WHAT IS REQUIRED: In the entries below, filter for the word "slices" and copy every matching line.

PROVIDED MATERIAL:

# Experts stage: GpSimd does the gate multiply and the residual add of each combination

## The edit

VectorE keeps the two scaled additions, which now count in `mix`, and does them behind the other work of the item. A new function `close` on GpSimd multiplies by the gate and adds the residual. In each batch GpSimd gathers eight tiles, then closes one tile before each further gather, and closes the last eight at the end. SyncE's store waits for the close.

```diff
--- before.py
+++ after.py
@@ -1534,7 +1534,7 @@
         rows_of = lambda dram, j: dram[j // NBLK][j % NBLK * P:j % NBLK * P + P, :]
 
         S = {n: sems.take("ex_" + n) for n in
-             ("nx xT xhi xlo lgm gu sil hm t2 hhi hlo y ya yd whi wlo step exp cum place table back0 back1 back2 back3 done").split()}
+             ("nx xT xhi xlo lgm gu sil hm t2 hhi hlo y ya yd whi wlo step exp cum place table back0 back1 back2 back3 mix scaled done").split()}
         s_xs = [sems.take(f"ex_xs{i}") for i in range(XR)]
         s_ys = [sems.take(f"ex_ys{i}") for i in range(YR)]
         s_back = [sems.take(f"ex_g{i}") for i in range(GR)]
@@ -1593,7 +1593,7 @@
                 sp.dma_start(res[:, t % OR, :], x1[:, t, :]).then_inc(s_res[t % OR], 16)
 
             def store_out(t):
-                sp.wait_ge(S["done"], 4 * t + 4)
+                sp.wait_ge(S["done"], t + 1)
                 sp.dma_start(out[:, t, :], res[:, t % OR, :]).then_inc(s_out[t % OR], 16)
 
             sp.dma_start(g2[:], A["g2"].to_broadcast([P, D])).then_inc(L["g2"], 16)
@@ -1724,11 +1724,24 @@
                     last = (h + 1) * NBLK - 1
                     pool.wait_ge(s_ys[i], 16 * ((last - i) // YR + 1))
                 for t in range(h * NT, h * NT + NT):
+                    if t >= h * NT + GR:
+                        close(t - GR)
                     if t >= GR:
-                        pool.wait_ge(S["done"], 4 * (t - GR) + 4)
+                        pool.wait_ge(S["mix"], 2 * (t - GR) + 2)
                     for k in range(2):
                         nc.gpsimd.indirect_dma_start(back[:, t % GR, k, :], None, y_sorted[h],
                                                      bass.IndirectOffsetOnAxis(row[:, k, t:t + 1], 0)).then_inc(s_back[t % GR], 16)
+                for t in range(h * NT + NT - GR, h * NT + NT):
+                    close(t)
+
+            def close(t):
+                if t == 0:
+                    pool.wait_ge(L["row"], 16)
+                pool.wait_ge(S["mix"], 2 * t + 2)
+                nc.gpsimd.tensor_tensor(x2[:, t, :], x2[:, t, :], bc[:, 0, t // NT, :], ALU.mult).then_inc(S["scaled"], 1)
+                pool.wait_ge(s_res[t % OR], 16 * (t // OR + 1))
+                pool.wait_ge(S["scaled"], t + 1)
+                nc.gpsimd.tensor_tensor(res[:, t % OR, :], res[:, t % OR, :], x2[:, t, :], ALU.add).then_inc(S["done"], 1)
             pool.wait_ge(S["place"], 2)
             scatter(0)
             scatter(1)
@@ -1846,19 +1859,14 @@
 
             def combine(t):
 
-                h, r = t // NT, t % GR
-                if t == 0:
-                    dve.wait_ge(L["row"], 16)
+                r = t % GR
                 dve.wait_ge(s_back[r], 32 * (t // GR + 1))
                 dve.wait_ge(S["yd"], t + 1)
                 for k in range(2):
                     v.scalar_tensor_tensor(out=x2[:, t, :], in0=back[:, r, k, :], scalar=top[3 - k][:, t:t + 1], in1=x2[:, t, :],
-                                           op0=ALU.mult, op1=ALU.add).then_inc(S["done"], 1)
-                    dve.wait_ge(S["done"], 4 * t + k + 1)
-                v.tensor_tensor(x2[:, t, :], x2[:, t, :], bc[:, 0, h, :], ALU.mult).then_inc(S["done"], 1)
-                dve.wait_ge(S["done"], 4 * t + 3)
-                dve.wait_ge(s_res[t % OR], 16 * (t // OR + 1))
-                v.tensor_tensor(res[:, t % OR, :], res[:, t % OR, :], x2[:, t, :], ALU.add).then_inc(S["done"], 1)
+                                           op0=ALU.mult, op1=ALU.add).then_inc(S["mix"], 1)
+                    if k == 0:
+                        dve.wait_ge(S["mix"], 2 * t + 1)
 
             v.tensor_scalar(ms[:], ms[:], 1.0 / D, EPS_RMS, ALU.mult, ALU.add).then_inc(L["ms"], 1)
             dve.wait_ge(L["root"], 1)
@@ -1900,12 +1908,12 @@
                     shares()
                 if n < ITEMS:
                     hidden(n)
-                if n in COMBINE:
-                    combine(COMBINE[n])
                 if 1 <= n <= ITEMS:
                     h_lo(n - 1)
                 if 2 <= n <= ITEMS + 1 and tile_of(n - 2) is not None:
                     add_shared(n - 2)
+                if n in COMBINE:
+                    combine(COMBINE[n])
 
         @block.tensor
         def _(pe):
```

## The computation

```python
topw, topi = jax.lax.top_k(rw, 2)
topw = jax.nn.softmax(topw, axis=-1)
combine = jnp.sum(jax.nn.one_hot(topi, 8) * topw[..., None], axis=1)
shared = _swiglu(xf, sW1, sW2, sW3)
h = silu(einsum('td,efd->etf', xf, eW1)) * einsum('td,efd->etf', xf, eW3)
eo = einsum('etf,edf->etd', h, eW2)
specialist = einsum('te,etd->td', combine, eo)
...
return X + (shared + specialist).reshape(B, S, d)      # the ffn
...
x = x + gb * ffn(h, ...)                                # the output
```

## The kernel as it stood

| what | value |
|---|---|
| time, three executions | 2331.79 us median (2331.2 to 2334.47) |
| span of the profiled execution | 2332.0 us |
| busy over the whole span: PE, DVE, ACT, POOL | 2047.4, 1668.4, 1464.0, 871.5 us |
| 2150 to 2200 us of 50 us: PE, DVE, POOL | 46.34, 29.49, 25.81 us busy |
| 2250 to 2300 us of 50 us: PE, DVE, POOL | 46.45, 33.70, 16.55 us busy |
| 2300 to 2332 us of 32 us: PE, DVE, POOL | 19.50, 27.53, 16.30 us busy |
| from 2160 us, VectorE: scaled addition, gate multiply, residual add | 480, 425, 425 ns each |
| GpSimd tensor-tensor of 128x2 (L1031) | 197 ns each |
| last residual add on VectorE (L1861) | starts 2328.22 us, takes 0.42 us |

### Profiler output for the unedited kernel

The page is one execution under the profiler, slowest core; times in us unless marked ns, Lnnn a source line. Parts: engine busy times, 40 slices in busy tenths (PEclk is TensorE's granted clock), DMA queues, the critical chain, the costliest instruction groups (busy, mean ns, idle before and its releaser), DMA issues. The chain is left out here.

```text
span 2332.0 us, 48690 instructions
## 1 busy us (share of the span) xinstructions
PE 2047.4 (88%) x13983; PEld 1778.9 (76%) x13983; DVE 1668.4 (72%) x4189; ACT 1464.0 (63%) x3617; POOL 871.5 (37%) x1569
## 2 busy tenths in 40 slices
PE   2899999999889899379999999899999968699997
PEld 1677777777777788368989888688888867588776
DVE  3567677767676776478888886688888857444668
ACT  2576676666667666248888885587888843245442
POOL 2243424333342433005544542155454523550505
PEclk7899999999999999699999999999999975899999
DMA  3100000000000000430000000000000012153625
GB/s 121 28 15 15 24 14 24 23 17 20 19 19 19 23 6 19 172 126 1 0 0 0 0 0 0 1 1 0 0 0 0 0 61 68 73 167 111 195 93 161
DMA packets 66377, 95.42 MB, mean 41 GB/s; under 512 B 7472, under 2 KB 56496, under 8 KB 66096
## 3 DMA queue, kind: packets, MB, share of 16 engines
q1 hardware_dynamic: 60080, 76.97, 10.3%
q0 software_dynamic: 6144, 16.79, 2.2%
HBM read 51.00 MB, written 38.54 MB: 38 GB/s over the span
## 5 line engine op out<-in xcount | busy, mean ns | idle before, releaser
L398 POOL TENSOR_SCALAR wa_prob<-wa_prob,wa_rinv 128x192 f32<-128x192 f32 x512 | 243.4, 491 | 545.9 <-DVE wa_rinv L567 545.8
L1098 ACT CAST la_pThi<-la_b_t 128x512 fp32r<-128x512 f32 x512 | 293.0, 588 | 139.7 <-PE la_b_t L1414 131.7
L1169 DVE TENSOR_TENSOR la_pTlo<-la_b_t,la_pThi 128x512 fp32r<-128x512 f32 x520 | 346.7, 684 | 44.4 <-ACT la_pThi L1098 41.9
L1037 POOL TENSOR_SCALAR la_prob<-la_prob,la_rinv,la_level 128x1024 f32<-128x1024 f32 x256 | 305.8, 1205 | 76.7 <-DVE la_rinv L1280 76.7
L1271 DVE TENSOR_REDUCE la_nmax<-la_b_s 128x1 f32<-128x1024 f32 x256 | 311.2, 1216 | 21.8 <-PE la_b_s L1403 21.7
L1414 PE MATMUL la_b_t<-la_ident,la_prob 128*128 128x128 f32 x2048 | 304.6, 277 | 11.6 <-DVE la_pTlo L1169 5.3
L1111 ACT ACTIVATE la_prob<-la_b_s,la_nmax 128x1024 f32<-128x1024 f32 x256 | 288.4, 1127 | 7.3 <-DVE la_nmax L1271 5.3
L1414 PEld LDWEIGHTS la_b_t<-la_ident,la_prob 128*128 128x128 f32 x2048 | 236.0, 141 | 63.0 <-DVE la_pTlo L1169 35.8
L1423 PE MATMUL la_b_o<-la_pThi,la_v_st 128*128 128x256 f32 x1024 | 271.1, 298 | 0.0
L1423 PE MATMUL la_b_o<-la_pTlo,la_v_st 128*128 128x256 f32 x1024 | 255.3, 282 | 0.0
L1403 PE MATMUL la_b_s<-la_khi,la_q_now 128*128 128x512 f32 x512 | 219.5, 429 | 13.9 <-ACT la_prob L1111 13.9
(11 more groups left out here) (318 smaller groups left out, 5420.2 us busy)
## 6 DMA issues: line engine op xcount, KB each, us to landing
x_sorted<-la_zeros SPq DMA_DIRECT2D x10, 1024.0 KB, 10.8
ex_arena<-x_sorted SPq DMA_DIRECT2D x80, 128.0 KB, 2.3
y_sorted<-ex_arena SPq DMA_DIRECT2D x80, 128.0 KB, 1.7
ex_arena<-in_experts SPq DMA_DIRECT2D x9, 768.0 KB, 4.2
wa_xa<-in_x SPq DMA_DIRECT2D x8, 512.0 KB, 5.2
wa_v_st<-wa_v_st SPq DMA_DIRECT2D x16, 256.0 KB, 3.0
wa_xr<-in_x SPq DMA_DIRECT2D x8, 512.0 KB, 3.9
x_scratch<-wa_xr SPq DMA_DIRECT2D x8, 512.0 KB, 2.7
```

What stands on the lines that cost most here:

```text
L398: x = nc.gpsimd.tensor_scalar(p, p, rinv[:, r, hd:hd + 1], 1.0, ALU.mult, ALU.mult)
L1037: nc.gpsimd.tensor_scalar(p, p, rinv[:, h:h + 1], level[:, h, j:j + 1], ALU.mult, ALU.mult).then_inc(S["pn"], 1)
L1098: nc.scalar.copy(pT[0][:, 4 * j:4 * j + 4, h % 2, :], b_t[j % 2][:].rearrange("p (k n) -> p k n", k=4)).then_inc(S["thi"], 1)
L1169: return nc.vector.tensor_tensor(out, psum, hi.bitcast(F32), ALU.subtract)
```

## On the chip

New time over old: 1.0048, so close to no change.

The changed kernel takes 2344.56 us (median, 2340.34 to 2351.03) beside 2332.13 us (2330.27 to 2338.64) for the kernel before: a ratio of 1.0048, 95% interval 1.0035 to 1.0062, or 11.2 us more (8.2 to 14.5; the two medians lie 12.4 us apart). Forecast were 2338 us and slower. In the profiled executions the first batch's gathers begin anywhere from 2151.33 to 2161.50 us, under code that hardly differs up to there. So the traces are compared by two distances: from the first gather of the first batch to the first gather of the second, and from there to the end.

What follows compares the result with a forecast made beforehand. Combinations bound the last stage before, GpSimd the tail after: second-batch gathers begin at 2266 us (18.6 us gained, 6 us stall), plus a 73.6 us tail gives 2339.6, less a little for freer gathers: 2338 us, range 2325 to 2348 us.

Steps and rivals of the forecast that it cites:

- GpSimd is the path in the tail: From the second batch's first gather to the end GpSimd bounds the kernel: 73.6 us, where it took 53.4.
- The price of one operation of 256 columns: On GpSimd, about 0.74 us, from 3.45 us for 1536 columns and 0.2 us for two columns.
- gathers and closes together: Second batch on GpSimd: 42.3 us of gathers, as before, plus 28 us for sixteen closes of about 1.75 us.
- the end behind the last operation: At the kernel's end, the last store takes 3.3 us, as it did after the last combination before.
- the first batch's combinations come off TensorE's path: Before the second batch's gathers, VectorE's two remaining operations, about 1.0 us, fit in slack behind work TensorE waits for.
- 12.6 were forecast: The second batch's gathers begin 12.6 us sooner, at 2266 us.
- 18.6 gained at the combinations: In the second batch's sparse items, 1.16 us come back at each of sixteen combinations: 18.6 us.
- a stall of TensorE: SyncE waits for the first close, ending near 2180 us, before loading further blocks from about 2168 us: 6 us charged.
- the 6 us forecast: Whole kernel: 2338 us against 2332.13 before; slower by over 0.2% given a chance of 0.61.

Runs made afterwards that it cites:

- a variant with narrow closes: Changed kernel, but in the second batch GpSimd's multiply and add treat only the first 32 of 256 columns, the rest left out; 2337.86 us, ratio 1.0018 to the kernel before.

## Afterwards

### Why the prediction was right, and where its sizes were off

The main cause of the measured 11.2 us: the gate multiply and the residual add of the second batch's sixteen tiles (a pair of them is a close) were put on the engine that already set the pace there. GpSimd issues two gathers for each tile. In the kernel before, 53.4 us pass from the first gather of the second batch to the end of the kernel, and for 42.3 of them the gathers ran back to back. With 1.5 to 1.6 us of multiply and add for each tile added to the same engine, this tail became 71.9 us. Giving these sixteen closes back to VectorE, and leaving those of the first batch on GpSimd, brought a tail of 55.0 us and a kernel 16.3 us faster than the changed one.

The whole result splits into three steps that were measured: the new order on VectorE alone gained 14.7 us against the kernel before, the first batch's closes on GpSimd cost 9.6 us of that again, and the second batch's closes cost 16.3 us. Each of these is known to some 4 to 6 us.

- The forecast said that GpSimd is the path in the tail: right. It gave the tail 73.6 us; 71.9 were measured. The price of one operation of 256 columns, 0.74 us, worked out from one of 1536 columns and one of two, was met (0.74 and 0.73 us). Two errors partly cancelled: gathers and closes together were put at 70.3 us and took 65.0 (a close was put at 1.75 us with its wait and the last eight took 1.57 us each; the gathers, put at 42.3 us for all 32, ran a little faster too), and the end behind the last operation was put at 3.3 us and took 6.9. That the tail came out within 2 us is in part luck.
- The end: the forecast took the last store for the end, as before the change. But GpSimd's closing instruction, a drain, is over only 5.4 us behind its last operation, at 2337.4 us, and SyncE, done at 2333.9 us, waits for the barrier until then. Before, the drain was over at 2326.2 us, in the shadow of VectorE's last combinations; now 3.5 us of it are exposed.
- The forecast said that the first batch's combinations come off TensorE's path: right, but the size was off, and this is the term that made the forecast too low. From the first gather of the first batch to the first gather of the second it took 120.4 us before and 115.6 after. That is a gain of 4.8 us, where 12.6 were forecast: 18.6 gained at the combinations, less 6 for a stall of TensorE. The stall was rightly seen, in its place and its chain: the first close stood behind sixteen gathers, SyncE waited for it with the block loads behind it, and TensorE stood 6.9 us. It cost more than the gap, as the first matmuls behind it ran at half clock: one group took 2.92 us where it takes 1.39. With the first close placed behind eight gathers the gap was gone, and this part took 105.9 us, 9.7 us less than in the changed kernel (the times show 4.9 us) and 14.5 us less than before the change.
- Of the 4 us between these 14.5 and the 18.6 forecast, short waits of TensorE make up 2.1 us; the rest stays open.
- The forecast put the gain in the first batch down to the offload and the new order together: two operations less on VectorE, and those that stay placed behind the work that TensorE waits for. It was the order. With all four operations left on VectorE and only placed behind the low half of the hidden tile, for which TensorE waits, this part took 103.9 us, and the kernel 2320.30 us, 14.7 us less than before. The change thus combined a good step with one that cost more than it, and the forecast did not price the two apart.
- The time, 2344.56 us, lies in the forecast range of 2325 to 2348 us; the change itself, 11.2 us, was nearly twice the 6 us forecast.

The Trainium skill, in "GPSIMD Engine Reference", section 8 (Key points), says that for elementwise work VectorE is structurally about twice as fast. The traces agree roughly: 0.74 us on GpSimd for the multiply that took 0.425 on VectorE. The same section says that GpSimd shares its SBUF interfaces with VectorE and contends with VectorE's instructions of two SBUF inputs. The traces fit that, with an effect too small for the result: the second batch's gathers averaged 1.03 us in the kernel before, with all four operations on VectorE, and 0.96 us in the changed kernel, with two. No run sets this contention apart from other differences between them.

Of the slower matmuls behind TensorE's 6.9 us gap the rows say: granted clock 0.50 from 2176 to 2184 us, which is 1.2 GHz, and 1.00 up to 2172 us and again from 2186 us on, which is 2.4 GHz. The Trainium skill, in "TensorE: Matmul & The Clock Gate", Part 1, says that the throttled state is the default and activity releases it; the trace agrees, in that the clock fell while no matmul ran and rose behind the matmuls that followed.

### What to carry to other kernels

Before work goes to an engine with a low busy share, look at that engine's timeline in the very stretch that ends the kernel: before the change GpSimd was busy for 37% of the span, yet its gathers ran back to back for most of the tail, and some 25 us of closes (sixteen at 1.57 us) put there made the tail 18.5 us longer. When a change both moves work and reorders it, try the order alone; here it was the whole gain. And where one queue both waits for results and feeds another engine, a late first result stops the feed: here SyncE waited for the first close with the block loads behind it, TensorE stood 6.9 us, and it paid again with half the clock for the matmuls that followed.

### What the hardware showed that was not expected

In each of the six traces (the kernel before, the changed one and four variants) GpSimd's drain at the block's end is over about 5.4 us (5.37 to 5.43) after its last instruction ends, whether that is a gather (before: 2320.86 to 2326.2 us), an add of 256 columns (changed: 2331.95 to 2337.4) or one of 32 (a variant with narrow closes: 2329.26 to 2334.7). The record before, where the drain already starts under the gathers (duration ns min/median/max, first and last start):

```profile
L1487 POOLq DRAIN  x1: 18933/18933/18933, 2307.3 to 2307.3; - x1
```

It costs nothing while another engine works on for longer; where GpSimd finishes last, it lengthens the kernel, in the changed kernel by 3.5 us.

COMPLETED EXERCISE:
The page is one execution under the profiler, slowest core; times in us unless marked ns, Lnnn a source line. Parts: engine busy times, 40 slices in busy tenths (PEclk is TensorE's granted clock), DMA queues, the critical chain, the costliest instruction groups (busy, mean ns, idle before and its releaser), DMA issues. The chain is left out here.
## 2 busy tenths in 40 slices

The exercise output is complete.